▶ [EXERCISE OBJECTIVE]
Below are some records; quote exactly the lines from the one that contains "in range(RING, RING" through the one that contains "e = experts_of(s", inclusive, and no others.

▶ [Records from a data source]
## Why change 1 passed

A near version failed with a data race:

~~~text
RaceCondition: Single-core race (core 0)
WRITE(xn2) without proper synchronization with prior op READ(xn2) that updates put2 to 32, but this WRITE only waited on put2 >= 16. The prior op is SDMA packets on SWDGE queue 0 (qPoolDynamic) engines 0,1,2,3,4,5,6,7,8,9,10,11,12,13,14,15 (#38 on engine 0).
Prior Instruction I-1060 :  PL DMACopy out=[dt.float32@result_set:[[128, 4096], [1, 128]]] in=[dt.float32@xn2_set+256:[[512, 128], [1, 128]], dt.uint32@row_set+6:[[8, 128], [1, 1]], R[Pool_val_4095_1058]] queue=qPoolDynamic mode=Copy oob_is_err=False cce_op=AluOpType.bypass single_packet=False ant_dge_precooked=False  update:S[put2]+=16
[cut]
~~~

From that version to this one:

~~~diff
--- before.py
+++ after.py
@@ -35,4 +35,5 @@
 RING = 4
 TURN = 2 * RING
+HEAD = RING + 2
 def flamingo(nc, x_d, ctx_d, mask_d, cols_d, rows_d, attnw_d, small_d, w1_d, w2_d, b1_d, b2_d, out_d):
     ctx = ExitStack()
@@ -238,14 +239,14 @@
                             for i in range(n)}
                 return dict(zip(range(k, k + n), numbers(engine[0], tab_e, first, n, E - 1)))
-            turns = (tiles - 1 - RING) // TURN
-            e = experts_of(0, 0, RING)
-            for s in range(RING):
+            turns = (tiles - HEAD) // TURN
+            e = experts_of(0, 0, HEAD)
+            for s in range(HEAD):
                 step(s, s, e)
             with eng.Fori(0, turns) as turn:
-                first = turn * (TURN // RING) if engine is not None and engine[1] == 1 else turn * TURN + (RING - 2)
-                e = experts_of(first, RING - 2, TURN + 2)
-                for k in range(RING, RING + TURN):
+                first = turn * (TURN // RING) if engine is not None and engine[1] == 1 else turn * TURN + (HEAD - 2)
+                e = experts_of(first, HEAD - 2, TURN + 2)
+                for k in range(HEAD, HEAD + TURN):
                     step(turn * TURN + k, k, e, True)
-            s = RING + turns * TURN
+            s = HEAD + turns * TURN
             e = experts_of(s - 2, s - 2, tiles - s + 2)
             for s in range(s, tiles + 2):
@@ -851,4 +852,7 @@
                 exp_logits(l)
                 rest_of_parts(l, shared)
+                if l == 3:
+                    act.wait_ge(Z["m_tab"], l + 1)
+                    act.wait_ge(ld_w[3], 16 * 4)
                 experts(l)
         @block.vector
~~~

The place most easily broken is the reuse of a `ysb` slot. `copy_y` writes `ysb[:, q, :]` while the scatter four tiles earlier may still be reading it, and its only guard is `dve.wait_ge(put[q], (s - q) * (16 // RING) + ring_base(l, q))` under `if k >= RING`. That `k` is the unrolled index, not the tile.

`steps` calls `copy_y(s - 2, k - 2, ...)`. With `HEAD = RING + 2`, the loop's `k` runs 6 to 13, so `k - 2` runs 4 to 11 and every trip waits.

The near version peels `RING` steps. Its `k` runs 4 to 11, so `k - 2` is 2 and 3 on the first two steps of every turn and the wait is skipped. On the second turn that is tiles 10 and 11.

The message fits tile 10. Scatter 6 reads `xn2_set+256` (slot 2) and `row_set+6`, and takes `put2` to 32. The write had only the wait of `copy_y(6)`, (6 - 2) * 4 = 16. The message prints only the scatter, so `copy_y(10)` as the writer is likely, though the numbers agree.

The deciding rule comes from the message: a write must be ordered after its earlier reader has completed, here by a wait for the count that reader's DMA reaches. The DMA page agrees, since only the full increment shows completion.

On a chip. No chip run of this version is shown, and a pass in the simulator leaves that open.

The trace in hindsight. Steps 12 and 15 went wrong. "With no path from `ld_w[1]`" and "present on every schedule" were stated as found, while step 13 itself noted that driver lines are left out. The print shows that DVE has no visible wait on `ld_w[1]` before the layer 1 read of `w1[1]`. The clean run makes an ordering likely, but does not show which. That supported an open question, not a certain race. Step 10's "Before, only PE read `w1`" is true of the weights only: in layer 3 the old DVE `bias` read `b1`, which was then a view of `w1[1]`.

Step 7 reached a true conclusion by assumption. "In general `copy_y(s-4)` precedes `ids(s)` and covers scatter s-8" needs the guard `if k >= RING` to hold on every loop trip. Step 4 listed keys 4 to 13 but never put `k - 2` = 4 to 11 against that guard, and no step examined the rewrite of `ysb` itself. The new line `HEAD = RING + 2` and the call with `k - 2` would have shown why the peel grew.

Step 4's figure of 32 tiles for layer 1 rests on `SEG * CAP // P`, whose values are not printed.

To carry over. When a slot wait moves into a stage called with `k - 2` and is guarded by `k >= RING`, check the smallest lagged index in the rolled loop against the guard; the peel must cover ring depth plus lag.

▶ [SOLUTION]
-                for k in range(RING, RING + TURN):
+                first = turn * (TURN // RING) if engine is not None and engine[1] == 1 else turn * TURN + (HEAD - 2)
+                e = experts_of(first, HEAD - 2, TURN + 2)
+                for k in range(HEAD, HEAD + TURN):
                     step(turn * TURN + k, k, e, True)
-            s = RING + turns * TURN
+            s = HEAD + turns * TURN
             e = experts_of(s - 2, s - 2, tiles - s + 2)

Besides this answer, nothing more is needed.